Bond Behavior of Basalt Fiber Reinforced Polymer Bars in Recycled Coarse Aggregate Concrete

Abstract

This study is an experimental investigation of the bond stress–slip behavior of BFRP bars in recycled coarse aggregate concrete using the pull-out experiment. The experimental program contains twenty-three BFRP specimens and twelve specimens with GFRP bars. The pull-out test results of the BFRP and GFRP specimens in recycled coarse aggregate concrete are balanced to those of normal coarse aggregate concrete, which are used as a benchmark. In this study, the influence of major parameters on the BFRP bond performance are investigated: concrete strengths (30, 45, and 60 MPa), bar diameter (8, 10, and 12 mm), and bar bond length (5, 10, and 15d, where d is the diameter of the bar).
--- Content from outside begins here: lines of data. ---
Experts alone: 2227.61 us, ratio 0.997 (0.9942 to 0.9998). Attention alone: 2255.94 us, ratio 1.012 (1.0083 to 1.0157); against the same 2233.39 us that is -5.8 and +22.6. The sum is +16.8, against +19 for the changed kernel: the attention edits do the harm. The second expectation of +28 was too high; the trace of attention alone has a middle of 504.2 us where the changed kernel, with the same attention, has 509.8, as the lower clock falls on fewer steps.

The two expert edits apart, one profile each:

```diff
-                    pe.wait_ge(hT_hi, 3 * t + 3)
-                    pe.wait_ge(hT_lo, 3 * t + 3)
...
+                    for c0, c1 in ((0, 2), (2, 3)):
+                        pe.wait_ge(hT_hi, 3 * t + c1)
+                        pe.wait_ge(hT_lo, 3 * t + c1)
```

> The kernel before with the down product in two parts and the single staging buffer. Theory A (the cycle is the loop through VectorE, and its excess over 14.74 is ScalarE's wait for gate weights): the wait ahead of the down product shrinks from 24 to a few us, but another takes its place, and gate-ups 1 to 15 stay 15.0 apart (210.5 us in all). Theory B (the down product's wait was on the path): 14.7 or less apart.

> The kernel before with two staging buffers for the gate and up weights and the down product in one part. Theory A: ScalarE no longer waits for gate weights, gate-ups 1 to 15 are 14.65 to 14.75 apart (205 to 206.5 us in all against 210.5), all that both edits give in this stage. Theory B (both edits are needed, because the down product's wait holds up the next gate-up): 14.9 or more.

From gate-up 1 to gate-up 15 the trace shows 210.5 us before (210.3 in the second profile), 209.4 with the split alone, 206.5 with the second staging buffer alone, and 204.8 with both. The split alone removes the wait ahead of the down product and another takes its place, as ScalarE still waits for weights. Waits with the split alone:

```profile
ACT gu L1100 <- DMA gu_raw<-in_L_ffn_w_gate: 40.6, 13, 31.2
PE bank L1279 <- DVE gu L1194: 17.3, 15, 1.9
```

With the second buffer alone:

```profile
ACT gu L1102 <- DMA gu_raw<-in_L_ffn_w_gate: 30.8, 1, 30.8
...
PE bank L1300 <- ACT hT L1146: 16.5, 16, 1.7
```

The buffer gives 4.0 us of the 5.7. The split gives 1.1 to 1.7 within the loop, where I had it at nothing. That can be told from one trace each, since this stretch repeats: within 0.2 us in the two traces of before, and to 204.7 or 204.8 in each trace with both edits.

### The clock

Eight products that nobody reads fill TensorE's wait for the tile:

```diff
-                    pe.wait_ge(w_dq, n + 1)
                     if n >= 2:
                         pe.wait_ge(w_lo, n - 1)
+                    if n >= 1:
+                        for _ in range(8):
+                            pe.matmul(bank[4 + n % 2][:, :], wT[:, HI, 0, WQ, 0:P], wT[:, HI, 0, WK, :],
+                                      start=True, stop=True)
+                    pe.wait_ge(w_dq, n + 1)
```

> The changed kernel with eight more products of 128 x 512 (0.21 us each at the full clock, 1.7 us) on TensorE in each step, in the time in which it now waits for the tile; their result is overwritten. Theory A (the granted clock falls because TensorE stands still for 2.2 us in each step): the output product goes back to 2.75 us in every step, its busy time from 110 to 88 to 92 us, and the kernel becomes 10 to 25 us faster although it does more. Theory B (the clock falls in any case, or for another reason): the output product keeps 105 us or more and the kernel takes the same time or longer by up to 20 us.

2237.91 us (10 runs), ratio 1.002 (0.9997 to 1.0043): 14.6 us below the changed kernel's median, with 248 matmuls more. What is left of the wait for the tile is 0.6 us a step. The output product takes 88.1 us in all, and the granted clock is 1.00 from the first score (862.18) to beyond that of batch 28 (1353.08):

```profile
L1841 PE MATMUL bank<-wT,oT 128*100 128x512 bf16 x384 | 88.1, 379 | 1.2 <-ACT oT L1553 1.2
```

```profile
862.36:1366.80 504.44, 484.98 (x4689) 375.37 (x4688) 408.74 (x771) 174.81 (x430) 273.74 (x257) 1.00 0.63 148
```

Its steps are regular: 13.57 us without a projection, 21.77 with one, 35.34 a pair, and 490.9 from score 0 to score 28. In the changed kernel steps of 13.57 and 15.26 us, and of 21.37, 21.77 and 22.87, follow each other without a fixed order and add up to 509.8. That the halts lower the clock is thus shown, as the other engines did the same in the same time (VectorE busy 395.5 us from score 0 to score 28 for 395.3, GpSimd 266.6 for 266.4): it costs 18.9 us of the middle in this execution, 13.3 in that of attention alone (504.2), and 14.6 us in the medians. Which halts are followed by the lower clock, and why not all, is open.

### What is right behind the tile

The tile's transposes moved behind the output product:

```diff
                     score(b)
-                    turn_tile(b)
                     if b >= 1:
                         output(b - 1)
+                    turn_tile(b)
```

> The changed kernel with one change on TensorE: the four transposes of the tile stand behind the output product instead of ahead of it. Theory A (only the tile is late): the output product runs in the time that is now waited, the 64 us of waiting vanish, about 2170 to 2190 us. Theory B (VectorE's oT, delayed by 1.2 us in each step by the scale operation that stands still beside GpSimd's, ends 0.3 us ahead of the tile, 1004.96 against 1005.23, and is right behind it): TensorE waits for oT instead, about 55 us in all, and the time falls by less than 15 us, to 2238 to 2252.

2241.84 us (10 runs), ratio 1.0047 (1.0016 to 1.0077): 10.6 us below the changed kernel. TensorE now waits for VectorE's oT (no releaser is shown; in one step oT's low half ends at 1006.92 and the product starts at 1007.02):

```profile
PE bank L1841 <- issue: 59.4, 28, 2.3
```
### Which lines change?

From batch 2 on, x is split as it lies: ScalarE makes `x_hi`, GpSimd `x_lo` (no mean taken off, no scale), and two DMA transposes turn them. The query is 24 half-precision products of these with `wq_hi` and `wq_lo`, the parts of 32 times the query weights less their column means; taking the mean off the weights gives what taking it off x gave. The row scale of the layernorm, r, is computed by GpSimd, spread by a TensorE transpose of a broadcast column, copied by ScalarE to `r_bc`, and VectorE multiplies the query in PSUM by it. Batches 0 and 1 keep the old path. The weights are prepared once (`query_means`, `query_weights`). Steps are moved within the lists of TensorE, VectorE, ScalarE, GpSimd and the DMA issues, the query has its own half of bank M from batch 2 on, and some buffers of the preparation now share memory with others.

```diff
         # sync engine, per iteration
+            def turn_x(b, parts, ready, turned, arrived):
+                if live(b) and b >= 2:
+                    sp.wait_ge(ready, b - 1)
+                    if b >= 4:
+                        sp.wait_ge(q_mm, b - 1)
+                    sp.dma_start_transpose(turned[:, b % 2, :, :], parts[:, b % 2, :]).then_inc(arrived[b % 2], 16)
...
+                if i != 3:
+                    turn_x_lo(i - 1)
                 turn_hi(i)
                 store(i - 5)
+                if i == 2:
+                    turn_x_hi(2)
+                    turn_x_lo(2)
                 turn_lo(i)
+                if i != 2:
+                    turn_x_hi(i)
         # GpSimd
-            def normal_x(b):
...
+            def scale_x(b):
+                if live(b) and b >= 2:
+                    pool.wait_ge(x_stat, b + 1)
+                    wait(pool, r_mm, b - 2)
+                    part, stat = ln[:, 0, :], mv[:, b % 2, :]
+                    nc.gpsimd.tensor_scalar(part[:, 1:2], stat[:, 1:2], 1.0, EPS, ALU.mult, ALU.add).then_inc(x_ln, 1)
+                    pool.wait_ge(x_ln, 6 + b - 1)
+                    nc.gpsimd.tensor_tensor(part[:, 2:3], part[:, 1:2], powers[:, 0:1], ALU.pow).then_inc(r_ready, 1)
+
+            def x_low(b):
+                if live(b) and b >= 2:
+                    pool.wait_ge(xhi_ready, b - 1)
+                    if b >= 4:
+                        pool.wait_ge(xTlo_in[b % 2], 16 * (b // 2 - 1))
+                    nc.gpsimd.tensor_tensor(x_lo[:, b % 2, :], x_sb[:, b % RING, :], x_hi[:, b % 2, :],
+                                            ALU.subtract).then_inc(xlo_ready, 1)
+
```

The effect of the parameters considered is determined on the basis of the increase in the bond resistance. The test findings showed that the bond resistance of BFRP bars in recycled coarse aggregate concrete is highly comparable to that of normal aggregate concrete. In addition, the BFRP bar pull-out failure is not governing when a bar bond length of 10 or 15d, or high concrete strength of 45 or 60 MPa, is utilized. Theoretical equations from the literature that predict the bond resistance and bond stress–slip performance for FRP reinforced concrete are compared to the experimental results of this study. It is found that the equation described by Orangun and colleagues can accurately predict the bond resistance for BFRP bars in recycled coarse aggregate concrete with an average of 86% compared to the experimental results.